Oculomotor Mechanisms Flashcards
(45 cards)
What type of lesions do eye exams reveal?
Central lesions.
Pick 2 conditions that are not a symptom of occulomotor disturbance:
- Diploplia
- Oscillopsia
- Aphasia
- Vertigo
- Dysequilibrium
- Brainstem related syptoms
- Blindness
Aphasia, blindness
How many postural control adjustments are generated each day by the oculomotor complex?
100,000
What level of the brainstem is the occulomotor nucleus and nerve?
Rostral midbrain
Name the muscles not innervated by CNIII and name their nerve and function.
TROCHLEAR
Superior oblique
-down and out
ABDUCENS
Lateral rectus
-abduction
With a lesion to CNIII, what is the resting position of the eye?
- Exotropia (outward)
- Ptosis (eyelid drop)
- Diploplia
What functional deficits exist with a CNIII lesion?
NO
- upward gaze
- medial gaze on side of lesion
What does the pupillary light reflex test?

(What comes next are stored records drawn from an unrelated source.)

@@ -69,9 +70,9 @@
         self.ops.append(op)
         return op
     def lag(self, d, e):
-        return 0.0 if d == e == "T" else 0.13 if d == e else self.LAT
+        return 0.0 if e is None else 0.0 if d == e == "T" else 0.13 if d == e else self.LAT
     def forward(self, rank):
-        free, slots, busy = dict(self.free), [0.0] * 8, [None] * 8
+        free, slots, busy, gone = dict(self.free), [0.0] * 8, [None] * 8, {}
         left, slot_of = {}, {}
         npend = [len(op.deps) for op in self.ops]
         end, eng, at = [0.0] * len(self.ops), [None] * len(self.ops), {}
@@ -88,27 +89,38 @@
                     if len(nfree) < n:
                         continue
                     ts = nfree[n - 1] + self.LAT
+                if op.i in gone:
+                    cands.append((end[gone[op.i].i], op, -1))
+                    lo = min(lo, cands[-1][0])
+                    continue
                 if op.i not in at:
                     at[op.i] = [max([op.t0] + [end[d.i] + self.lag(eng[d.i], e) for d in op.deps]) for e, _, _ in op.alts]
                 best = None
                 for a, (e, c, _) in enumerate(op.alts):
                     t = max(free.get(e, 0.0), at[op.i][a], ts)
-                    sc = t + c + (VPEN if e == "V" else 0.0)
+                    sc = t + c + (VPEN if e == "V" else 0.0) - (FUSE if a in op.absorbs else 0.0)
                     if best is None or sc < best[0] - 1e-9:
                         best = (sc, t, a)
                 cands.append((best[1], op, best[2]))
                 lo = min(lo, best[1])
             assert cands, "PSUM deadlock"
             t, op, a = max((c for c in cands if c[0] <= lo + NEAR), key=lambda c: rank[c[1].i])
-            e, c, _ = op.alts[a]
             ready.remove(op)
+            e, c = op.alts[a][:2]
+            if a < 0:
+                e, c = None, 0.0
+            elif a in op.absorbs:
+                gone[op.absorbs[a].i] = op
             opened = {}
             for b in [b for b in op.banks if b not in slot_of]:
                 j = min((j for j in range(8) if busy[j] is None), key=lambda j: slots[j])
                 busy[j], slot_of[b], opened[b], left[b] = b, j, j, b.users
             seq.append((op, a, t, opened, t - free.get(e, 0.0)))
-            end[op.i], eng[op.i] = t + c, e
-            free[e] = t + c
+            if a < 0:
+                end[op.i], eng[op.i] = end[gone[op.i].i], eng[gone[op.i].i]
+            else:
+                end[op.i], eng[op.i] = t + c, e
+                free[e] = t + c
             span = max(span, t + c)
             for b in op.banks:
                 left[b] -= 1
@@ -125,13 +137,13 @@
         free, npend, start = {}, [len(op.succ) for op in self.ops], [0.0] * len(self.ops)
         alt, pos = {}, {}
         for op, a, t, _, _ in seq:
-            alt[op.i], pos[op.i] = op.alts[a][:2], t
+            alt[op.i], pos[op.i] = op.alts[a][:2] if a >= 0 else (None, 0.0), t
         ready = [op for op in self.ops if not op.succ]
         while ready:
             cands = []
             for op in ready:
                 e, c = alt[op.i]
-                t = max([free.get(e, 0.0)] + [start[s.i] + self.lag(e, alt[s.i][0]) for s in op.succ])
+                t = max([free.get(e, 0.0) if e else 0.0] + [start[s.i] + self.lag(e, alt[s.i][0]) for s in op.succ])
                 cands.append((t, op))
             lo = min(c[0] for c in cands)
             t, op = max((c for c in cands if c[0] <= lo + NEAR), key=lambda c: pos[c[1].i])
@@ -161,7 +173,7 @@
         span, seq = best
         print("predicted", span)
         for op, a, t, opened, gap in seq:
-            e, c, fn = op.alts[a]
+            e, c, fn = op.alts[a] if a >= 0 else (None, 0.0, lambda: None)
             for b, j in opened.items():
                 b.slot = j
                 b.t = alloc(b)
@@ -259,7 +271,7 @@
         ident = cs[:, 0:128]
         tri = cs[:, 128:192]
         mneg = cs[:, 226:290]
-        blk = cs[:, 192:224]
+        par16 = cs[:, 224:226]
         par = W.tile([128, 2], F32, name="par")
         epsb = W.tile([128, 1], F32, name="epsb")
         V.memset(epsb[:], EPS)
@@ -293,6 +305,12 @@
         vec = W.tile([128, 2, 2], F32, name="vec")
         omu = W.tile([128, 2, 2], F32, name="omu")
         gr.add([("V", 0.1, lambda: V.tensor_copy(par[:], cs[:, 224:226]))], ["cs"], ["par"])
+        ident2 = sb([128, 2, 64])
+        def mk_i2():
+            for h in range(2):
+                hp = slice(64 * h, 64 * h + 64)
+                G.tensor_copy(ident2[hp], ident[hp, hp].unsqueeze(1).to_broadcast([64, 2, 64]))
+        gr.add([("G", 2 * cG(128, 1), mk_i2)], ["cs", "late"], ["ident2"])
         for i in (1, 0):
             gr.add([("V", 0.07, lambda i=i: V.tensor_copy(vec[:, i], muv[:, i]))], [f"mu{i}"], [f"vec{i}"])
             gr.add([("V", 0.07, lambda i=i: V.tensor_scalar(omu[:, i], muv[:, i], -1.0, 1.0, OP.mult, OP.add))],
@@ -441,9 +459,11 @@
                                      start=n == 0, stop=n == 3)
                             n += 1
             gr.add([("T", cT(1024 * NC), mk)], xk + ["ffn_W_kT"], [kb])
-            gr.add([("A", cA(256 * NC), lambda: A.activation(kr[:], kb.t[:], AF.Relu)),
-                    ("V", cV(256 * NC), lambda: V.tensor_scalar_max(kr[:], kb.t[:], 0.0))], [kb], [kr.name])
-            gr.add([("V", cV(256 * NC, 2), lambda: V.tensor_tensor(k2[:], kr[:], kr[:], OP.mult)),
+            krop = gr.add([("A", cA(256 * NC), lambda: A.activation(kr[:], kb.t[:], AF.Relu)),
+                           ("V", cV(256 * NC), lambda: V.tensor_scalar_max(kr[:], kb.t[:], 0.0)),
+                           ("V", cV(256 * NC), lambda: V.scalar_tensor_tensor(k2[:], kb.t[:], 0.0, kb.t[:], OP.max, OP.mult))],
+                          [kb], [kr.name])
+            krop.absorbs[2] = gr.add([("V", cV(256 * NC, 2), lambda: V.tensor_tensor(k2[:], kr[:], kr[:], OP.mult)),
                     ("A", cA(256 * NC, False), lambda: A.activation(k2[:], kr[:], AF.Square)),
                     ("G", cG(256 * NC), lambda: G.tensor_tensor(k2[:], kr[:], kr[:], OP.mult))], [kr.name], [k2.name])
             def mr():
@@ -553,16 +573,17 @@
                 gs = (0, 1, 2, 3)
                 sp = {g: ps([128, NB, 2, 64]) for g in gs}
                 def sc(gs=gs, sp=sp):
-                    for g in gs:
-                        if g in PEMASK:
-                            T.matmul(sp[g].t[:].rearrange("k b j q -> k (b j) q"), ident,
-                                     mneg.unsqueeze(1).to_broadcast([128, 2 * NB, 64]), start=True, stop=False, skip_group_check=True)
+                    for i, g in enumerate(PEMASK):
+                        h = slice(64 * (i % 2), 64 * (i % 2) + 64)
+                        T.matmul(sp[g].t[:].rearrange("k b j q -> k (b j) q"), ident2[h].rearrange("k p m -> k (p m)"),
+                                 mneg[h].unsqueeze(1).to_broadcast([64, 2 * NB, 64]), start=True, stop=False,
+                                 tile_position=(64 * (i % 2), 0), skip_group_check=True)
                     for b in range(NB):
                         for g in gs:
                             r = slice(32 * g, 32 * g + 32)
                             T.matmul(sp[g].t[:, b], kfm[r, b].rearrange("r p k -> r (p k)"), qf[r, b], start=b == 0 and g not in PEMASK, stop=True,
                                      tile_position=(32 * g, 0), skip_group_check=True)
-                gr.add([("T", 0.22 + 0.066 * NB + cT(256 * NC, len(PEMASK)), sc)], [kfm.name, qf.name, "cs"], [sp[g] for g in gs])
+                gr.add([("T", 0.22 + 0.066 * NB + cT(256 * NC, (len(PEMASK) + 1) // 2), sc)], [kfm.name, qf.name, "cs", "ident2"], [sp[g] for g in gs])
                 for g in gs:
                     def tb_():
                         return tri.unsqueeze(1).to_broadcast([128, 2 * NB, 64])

Integrity between retina and midbrain (CNII, CNIII):
-retina>CNII (optic nerve) >midbrain>CNIII (sphincter)>direct consensual response
-important test of increased intracranial pressure
When describing the pupillary light reflex, what is direct and consensual response?
DIRECT
-the pupil in which the light is entering constricts
CONSENSUAL
-the pupil which is not receiving light constricts somewhat
What is the direct response circuit?
Retina (sensory) to optic nerve to optic tract to pretetum to CN III (motor).
The consensual response to light includes a crossing effect where?
The pretectum.
-cross to opposite side CN III which effect a response.
What happens to the pupillary light reflex with a CNIII lesion?
No constriction on side of lesion, but still consensual response.
What happens to the pupillary light reflex with a CN II (Marcus Gunn) lesion and how would you determine what side the lesion is?
No direct or consensual with light in the side of the lesion. When light is in non-lesion side, there will be direct and consensual.
Where is the nucleus of CN IV (trochlear)? What movement do you lose with a lesion?
CAUDAL MIDBRAIN
No downward gaze when adducted
Where is the nucleus of CN VI and what movement do you lose with a lesion? Does the resting position change?
CADUAL PONS
Esotropia (medial strabismus) & diploplia
No lateral gaze side of lesion
What level of the brain stem hosts horizontal conjugate gaze? What nucleus drives the gaze?
Pons.
Abducens nucleus handles all traffic.
Describe the recruitment pathway for horizontal conjugate gaze.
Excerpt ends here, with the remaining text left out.